安儿挣脱父亲的手,跑到母亲身边,指着芍药花苞问:“娘,这是什么花?”
云岫直起身,将他揽到身边,柔声道:“这是芍药,它的根可以入药,能养血调经,柔肝止痛。”
“像娘一样,能治病吗?”安儿仰着小脸。
云岫笑了,摸摸他的头:“娘还在学,希望能像这芍药一样,有点用处。”
沈砚走过来,看着妻子温婉的侧影和生机勃勃的药圃,再看看不远处书声琅琅的学堂,心中被一种充盈的幸福感涨满。功名之路,他曾奋力攀登,如今却甘愿在此驻足,因为在这里,他找到了比个人荣辱更值得耕耘的田野——播撒知识的种子,守护健康的微光,陪伴妻儿成长,与这片土地同呼吸、共命运。

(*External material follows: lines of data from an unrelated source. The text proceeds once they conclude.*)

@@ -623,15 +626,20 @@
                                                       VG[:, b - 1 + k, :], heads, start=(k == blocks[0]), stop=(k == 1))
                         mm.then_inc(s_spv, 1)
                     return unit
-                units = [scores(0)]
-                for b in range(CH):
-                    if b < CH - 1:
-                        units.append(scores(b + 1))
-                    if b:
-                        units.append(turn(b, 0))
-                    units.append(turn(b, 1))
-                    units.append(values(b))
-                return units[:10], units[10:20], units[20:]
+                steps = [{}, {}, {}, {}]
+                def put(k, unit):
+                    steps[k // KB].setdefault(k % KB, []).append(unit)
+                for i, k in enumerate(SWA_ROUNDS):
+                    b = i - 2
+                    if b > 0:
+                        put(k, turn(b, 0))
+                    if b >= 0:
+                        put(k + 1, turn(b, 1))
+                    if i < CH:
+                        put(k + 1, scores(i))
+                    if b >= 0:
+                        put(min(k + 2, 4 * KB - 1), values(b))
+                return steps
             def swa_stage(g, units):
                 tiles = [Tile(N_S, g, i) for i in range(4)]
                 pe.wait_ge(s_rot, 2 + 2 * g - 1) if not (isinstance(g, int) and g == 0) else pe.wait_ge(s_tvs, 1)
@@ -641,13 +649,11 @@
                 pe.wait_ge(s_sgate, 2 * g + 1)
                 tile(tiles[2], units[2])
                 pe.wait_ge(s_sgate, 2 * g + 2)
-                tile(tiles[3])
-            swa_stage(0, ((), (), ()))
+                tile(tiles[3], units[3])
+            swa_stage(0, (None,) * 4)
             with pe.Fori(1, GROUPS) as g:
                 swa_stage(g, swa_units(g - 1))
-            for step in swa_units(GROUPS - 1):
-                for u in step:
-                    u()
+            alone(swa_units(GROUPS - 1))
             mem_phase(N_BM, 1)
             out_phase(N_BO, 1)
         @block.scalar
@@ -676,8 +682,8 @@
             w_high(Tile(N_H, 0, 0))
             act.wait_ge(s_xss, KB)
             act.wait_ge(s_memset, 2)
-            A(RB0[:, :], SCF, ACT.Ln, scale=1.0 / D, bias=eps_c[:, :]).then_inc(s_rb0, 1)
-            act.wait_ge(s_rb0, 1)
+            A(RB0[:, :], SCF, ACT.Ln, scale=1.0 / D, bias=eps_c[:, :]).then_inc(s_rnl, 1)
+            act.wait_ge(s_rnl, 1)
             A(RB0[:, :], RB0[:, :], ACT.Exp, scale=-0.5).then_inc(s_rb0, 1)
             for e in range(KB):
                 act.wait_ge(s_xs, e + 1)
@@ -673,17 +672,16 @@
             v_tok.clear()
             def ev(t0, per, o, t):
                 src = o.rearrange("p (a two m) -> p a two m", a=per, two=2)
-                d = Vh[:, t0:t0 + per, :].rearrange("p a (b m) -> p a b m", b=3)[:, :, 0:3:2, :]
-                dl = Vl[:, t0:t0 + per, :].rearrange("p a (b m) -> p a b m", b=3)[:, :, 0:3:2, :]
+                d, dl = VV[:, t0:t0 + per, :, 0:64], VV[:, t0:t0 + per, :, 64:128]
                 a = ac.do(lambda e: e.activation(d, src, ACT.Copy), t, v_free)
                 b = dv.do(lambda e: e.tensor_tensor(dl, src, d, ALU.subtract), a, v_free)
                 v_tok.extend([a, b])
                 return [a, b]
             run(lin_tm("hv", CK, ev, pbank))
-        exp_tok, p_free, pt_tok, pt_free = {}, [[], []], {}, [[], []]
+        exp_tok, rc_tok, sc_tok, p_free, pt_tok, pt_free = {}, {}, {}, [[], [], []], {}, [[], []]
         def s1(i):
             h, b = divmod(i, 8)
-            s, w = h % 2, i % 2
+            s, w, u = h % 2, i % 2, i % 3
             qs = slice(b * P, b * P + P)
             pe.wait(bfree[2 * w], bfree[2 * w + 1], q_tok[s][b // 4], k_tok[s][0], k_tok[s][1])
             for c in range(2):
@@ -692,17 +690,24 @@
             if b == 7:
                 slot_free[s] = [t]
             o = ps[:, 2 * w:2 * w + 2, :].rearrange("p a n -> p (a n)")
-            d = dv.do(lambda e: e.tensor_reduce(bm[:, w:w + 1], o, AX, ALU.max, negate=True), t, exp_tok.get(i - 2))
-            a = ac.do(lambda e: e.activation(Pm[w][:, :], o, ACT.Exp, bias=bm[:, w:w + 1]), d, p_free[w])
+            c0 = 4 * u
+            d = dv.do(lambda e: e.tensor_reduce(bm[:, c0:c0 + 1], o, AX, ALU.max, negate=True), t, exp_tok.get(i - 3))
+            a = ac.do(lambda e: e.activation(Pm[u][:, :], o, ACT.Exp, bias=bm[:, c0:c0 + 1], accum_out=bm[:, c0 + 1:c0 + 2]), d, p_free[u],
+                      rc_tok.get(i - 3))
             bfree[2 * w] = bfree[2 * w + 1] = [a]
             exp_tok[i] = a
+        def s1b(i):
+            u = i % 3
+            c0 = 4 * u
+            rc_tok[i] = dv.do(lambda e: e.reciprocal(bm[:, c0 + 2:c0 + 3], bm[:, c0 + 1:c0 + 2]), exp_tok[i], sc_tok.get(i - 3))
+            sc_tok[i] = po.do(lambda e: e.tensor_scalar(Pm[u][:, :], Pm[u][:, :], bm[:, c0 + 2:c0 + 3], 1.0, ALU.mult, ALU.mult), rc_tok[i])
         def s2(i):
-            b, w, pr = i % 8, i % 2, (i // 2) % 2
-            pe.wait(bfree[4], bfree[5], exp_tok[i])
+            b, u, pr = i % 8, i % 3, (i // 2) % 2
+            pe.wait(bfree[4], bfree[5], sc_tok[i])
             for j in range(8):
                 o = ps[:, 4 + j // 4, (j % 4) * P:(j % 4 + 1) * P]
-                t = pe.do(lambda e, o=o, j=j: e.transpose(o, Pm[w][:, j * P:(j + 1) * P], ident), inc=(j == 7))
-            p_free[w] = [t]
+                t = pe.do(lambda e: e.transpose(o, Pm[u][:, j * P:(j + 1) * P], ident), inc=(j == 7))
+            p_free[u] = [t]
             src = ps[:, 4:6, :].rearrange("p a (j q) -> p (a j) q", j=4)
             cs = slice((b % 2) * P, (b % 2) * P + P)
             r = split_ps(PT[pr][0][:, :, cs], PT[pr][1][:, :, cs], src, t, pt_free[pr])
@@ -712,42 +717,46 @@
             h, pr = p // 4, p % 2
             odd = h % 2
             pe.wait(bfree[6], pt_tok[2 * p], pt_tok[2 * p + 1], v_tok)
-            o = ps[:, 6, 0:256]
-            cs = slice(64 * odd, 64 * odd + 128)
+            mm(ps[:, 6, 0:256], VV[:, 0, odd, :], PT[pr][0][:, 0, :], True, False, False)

他蹲下身,将安儿和云岫一同拥入怀中。晚风拂过,送来药圃的淡淡清香和学堂隐约的诵读声。他们的世界,不大,却坚实而温暖;他们的理想,不高远,却如这遍野新绿,充满了向下扎根、向上生长的无穷生命力。未来或许仍有风雨,但根植于此的他们,已拥有了抵御一切、并不断滋养他人的深厚力量。